The above tables do not include fair value information for cash and cash equivalents, trade and other receivables, or trade and other payables, as their carrying amount is a reasonable approximation of fair value. The fair value of finance lease liabilities and accrued interests are not included as there is no requirement for disclosure.

Fair value hierarchy

Fair value is the amount for which an asset could be exchanged or a liability settled in an arm's-length transaction. IFRS 7 requires, for financial instruments that are measured in the statement of financial position at fair value and for financial instruments measured at amortised cost for which the fair value has been disclosed, the disclosure of fair value measurements by level in the following fair value measurement hierarchy:

  • Level 1: The fair value of a financial instrument that is traded in an active market is measured based on quoted (unadjusted) prices for identical assets or liabilities. A market is considered active if quoted prices are readily and regularly available from an exchange, dealer, broker, industry group, pricing service or regulatory agency, and those prices represent actual and regularly occurring market transactions on an arm's-length basis.
  • Level 2: The fair value of financial instruments that are not traded in an active market is determined using valuation techniques. These maximise the use of observable market data where these are available and rely as little as possible on entity-specific estimates. If all significant inputs required to assess the fair value of an instrument are observable, either directly (i.e. as prices) or indirectly (i.e. derived from prices), the instrument is included in level 2.
  • Level 3: If one or more of the significant inputs used in applying the valuation technique is not based on observable market data, the financial instrument is included in level 3. The fair value amount included under 'Other financial assets' has been determined by referring to either (i) recent transaction prices, known by the group, for similar financial assets or (ii) valuation reports issued by third parties.

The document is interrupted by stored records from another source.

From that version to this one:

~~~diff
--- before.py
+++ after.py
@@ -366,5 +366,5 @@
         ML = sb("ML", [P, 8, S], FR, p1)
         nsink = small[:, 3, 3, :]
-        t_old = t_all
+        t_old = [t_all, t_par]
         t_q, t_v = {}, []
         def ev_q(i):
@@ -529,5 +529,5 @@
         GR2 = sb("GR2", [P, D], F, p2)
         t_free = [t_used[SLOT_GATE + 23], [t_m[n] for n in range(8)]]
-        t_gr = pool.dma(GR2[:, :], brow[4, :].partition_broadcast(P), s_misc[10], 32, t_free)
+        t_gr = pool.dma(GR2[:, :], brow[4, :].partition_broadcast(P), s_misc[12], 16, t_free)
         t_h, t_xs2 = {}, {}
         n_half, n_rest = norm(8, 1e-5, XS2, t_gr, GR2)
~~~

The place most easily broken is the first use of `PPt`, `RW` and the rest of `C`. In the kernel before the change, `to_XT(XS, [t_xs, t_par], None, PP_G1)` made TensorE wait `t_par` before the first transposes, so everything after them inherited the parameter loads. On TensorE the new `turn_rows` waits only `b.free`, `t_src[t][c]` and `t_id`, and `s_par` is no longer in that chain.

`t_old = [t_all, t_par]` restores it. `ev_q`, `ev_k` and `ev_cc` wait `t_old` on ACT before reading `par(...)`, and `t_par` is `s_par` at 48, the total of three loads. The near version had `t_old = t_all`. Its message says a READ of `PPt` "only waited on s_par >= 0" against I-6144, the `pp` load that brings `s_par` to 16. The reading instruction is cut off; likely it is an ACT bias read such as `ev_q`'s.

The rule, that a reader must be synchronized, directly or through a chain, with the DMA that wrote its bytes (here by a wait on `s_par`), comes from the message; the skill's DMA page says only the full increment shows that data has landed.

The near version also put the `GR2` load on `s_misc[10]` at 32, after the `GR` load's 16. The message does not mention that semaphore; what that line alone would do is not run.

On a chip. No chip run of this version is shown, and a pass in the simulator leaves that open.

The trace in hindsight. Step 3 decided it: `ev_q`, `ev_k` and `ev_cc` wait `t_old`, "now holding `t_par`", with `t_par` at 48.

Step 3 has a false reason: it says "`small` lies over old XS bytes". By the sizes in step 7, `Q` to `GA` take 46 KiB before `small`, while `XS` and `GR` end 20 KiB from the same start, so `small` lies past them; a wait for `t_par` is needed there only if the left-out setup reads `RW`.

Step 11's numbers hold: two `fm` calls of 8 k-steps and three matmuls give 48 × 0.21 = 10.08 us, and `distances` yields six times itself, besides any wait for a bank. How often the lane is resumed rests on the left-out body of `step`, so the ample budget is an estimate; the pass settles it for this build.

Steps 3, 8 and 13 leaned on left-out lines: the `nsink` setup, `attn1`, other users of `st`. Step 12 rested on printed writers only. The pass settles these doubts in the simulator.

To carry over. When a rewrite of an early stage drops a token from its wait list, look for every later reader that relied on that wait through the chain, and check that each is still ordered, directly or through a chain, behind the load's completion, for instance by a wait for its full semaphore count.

The fair value of financial assets and liabilities, other than those presented in the table above, approximates to their carrying amounts largely due to the short-term maturities of these instruments.

Other financial assets

The fair value of other financial assets remains stable compares to 31 December 2024. The fair value has been determined applying the capitalized earning values method and therefore using non-observable market data. The Group uses third party qualified valuers to perform the valuation. The expert opinion is commissioned by EEX every two years. The valuation was performed using a risk-free rate of 2.70%, a marked risk premium of 7.50% and a terminal growth rate of 1.00%.

The fair value of Sicavs falls into level 1, i.e. valuation is based on the listed market price on an active market for identical instruments.

Derivatives

The fair values of the derivative is reported both in level 1 and level 2 depending on the derivatives based on market-to-market values. We refer to note 4.10 for further details.

Loans & borrowings

The fair value of the bonds is €12,657.5million (prior period: €12,108.2 million). It increased following the changes in the financial debt and a better pricing on the market.Fair value was determined by reference to published price quotations in an active market (classified as level 1 in the fair value hierarchy).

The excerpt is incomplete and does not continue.